When he was finally able to get up, Farmer stumbled off the field with help and was immediately put into an ambulance. Once inside, he was given fentanyl through an IV. The ensuing surgery included 35 stitches to his face and securing four bottom teeth with metal braces.

“I woke up and I felt like someone had just killed me,” he said.

He couldn’t sleep on his side or eat for two days. Three weeks later, he still has a fat lower lip, and that metal keeping his lower teeth in place is scheduled to come out on Monday.

“It’s always in the back of your mind, the possibility of getting hit, but you try not to think about it,” he said. “This one affected me a lot more than the others because, I mean, surgery and stuff like that — pictures and watching the video of it.”

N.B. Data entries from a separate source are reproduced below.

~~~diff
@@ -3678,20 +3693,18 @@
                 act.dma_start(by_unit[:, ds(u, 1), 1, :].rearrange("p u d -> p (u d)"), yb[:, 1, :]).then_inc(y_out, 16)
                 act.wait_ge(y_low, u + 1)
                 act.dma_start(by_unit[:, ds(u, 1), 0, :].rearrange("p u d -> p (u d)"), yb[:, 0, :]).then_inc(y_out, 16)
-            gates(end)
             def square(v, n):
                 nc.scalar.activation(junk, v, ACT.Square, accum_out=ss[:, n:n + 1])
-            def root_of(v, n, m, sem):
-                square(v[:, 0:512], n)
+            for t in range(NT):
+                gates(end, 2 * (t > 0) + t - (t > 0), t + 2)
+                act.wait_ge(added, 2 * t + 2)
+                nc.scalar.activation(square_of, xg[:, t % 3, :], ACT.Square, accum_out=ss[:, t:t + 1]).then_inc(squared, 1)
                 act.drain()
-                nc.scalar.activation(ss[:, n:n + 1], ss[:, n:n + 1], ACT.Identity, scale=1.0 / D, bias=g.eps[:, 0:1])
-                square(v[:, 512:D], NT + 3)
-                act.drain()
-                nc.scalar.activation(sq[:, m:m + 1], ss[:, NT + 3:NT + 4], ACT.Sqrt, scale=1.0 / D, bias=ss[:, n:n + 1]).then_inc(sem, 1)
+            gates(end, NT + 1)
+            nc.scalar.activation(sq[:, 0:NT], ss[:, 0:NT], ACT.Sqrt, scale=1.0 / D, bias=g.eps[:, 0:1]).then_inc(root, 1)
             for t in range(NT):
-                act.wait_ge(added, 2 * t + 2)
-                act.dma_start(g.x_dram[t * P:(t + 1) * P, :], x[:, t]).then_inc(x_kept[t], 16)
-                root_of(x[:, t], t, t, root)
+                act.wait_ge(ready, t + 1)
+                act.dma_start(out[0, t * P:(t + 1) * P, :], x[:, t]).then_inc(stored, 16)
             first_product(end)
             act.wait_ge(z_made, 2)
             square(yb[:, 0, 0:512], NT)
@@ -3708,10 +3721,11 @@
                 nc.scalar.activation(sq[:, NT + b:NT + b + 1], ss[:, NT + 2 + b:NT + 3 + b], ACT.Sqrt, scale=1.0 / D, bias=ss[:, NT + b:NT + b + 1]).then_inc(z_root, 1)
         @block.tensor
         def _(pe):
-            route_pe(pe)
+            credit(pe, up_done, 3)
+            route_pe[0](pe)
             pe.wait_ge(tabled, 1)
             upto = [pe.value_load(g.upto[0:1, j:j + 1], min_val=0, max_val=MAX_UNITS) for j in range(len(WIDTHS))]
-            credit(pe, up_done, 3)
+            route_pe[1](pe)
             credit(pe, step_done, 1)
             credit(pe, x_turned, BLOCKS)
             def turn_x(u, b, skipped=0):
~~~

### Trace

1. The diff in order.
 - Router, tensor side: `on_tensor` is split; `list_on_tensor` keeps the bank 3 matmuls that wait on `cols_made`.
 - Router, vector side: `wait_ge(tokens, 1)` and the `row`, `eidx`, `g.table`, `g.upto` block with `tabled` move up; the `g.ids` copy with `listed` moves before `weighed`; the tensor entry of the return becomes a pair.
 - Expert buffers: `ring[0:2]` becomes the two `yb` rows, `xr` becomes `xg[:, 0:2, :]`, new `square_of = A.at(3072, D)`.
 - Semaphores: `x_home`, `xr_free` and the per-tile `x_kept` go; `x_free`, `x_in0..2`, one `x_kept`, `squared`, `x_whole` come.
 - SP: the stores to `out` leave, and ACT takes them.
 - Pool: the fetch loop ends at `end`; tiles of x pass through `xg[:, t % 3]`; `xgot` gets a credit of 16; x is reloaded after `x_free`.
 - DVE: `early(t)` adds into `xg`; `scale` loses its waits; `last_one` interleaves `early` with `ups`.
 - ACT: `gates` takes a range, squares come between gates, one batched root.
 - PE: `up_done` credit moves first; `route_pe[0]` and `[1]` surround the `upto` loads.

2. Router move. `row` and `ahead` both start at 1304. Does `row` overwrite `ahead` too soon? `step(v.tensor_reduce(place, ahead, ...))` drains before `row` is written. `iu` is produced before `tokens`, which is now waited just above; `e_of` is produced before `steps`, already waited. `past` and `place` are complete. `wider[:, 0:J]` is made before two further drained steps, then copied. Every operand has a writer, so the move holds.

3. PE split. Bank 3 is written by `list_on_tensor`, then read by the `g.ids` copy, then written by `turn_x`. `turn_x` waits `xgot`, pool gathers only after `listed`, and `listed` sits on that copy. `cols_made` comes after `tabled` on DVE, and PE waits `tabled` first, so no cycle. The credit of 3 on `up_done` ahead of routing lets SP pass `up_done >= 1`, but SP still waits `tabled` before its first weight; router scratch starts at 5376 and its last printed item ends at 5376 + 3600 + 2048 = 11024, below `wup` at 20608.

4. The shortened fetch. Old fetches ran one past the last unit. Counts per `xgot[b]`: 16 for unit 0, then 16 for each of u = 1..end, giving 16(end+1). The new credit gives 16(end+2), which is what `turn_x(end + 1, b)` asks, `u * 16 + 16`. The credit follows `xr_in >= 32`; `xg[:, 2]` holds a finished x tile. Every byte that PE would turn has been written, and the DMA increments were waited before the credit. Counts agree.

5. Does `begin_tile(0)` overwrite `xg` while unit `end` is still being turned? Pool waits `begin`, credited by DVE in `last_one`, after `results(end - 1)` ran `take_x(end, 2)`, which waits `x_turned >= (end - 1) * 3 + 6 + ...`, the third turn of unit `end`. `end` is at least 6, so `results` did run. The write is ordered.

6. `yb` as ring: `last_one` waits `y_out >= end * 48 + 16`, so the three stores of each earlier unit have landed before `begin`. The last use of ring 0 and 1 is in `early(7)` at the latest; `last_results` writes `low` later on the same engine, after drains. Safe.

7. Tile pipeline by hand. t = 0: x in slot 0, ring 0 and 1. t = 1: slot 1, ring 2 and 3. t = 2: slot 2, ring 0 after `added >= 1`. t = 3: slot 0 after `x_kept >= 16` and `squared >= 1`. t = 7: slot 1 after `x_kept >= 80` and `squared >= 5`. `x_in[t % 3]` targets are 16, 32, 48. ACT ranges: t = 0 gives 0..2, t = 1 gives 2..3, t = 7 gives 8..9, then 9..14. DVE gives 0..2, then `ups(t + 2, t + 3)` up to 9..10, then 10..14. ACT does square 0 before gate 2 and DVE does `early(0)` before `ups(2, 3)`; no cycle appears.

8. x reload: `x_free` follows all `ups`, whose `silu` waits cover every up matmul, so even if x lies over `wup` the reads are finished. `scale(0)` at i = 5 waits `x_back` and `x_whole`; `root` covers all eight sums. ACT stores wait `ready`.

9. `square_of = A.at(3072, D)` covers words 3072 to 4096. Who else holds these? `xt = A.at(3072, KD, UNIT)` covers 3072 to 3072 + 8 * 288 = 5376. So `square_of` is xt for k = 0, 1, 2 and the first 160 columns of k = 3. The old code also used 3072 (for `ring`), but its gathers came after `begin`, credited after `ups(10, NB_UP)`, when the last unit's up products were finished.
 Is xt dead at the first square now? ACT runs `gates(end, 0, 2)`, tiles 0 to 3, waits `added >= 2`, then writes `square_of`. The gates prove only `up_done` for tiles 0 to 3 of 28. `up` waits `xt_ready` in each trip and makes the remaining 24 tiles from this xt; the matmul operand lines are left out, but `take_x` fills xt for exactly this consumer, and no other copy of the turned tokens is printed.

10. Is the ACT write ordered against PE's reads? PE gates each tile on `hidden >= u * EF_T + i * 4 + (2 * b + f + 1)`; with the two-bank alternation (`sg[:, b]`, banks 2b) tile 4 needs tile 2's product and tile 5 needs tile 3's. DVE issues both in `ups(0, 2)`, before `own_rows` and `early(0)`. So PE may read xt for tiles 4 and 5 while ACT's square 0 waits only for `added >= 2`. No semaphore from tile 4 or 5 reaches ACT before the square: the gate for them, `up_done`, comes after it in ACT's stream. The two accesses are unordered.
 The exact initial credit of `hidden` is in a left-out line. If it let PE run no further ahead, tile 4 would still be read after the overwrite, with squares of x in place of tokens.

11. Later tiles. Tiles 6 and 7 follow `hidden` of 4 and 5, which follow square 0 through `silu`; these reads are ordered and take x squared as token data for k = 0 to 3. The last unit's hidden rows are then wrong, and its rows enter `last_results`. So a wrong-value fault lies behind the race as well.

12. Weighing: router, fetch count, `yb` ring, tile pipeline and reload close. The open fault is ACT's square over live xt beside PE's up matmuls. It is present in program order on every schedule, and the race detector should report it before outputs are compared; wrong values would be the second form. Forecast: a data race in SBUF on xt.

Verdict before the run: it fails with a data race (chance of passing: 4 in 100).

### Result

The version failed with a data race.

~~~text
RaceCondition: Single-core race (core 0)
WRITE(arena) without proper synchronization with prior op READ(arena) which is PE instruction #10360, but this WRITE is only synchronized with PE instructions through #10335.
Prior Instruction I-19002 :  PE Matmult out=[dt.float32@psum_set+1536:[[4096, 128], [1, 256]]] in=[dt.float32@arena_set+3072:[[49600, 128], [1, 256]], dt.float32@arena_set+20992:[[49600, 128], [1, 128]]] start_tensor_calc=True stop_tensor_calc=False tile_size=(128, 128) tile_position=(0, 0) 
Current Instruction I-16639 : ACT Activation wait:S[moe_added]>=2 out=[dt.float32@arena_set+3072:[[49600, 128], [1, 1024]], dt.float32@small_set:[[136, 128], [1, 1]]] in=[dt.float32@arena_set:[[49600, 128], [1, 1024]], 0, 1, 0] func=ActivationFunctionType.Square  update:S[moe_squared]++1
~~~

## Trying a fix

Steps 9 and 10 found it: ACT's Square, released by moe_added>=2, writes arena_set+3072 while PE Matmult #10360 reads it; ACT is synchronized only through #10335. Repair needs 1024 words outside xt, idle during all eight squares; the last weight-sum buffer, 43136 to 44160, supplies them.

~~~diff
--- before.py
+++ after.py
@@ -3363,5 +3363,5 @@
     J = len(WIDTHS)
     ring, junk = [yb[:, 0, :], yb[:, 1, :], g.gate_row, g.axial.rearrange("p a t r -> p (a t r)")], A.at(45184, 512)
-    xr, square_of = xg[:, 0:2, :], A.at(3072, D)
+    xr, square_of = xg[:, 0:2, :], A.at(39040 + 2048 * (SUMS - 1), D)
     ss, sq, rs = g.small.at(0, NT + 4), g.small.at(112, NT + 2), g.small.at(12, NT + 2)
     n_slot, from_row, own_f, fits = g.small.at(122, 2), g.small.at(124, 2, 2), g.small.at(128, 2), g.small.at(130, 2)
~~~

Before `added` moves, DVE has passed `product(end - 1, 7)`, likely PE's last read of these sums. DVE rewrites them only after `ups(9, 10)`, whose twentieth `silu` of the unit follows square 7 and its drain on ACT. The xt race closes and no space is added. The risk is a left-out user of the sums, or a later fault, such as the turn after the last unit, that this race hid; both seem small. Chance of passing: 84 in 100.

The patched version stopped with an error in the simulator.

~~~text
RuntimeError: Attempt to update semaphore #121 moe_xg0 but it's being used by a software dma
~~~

Maybe the most unexpected part of the whole experience for Farmer was that Giolito, who grabbed his face with both hands when Farmer went down, never reached out.

“Strange,” Farmer said. “I don’t know why he didn’t reach out. I’ve never had any beef with him. It is what it is.”

Friend Justin Turner was hit in the face by a pitch during a spring training game in March. A teammate with the Los Angeles Dodgers in 2016 and 2017, he did reach out to Farmer with advice.

What did he say?

“ ‘Just get back in there. It’s your job and you have to deal with it. Just be a ballplayer,’ ” Farmer said.

That’s what he’s doing. He was 0 for 3 with a walk and a pair of strikeouts in Wednesday’s 5-3 victory over the Sounds. The plan is to give him a week with the Saints before he’s activated from the 10-day injured list.

“I hope I face someone throwing a hundred (mph) down here,” Farmer said. “I’d like to see that. I don’t know. You just have to block it out and keep going, keep grinding.”